This project wasn't born from a theoretical exercise; it was created to solve a critical, real-world security gap encountered in modern software development.

The journey began while a colleague was building an internal project management tool. The tool required a document storage system where teams (like Finance or HR) could upload highly sensitive files. The core problem was this: how can you guarantee that sensitive documents are inaccessible even to the DevOps and Cloud Admins who manage the infrastructure? With direct access to storage backends like AWS S3, traditional permissions are easily bypassed.

While concepts like using a Document Encryption Key (DEK) were known, existing systems didn't offer a clear solution for the most complex part: managing access for multiple, specific users in a zero-trust way.

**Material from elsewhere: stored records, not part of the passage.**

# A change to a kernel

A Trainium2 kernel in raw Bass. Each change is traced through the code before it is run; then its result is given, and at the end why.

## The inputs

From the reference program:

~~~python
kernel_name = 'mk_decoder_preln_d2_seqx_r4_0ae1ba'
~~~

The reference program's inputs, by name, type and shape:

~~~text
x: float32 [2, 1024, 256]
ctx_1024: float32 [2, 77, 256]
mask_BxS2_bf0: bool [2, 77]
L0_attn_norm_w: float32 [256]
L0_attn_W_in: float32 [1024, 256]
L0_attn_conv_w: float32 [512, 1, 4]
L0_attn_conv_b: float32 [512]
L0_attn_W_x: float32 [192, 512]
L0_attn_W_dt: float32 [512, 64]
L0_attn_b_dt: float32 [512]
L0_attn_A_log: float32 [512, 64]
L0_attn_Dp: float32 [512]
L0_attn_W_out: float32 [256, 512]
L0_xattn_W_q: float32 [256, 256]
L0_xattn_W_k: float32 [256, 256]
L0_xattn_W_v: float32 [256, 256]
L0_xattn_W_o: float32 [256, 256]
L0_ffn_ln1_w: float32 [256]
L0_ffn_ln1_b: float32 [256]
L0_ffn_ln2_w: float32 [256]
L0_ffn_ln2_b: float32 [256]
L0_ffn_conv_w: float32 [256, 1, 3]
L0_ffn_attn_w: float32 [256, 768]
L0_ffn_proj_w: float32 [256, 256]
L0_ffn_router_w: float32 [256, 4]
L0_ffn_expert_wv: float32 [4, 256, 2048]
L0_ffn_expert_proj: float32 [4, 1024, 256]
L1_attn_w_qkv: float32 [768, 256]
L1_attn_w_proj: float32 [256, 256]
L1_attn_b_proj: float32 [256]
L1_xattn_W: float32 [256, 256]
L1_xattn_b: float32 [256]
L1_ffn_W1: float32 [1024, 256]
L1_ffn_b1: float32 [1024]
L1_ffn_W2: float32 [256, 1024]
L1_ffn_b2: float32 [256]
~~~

The breakthrough came from tackling that multi-user challenge from first principles:

  1. A single, encrypted document should exist, avoiding duplication.
  2. To grant access, its unique DEK must be shared securely.
  3. Instead of sharing the DEK directly, it could be encrypted separately for each authorized user using their individual public key.
  4. A central registry could then map which users have access to which documents by storing these individually-encrypted DEKs.

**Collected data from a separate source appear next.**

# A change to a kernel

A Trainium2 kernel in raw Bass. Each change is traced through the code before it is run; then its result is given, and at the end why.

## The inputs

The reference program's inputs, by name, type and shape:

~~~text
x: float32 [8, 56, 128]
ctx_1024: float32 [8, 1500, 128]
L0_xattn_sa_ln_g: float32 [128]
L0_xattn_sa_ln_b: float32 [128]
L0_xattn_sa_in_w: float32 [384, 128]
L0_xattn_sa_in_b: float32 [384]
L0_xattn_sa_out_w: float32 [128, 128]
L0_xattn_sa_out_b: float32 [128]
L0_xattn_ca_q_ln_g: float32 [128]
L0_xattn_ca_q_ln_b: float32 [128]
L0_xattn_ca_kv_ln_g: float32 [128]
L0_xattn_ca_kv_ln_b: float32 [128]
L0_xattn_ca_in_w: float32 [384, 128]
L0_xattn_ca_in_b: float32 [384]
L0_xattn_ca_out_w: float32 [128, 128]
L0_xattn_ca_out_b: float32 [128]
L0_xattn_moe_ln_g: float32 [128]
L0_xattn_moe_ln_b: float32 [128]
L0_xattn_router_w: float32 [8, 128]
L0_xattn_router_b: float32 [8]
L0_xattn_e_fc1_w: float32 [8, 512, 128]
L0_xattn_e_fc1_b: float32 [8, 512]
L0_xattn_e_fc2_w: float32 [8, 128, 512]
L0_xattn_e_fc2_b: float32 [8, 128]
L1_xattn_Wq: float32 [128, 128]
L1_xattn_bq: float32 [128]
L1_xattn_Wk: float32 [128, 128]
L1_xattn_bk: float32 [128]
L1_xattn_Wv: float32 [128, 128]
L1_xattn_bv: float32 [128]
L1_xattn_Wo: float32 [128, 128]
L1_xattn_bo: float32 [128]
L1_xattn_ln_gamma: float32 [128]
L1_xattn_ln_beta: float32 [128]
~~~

This design elegantly solved the problem. Sharing a document with a new user becomes a lightweight operation of encrypting the DEK one more time, and revocation is as simple as deleting an entry—all without the server ever needing to see the plaintext keys.

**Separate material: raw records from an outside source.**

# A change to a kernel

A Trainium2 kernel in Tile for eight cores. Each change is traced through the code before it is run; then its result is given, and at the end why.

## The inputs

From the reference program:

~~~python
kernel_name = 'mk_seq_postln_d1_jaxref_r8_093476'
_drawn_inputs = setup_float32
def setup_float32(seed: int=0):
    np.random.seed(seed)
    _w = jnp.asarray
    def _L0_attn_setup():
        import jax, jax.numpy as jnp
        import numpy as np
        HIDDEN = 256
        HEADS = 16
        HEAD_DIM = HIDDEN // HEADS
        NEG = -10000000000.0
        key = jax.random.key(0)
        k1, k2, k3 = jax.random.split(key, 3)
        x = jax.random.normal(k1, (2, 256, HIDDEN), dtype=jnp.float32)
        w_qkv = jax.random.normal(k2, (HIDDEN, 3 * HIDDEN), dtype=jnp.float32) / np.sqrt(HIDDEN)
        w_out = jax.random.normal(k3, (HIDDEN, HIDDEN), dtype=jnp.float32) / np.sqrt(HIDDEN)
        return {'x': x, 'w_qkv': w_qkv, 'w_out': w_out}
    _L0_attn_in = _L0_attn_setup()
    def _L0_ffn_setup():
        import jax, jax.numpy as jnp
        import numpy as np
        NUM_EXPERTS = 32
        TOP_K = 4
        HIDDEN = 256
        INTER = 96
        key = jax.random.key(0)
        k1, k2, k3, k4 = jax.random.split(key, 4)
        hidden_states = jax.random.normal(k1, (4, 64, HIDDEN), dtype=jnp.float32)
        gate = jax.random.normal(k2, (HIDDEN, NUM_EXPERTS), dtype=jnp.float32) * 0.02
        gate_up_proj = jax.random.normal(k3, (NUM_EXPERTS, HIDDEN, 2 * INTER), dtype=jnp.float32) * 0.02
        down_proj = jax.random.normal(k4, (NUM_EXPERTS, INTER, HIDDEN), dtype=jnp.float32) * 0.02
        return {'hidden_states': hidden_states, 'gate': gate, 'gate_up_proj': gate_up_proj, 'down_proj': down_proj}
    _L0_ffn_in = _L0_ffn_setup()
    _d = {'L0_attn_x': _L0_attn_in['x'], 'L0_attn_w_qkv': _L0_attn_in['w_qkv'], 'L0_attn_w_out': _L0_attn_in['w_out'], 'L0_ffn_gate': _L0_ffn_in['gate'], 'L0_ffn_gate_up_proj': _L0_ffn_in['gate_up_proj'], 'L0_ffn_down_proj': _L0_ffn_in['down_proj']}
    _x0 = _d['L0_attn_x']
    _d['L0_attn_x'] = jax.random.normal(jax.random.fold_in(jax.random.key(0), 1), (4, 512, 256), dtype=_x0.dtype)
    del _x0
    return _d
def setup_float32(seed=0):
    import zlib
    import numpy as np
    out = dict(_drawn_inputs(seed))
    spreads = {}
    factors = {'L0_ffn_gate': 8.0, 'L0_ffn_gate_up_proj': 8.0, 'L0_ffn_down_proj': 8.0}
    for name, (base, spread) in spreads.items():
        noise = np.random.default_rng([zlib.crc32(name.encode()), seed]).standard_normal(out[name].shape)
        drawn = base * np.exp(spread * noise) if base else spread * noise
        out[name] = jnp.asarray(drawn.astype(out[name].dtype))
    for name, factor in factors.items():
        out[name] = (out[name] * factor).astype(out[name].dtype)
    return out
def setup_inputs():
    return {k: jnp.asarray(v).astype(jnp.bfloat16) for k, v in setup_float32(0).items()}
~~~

Only after its conception was it clear that this independently-derived architecture aligns perfectly with robust industry best practices. It's a powerful implementation of what is known as envelope encryption combined with a dynamic key registry for cryptographic access control. This PoC serves as a blueprint for developers facing the same dilemma, demonstrating a practical path to building truly secure systems.

✨ Key Features

🔒 End-to-End Encryption

  • Documents are encrypted with a unique Document Encryption Key (DEK) using AES-GCM.
  • DEKs are securely exchanged using RSA public key cryptography.
  • Each user's private key is encrypted with a unique, strong passphrase.

🎯 Granular Access Control (Architectural)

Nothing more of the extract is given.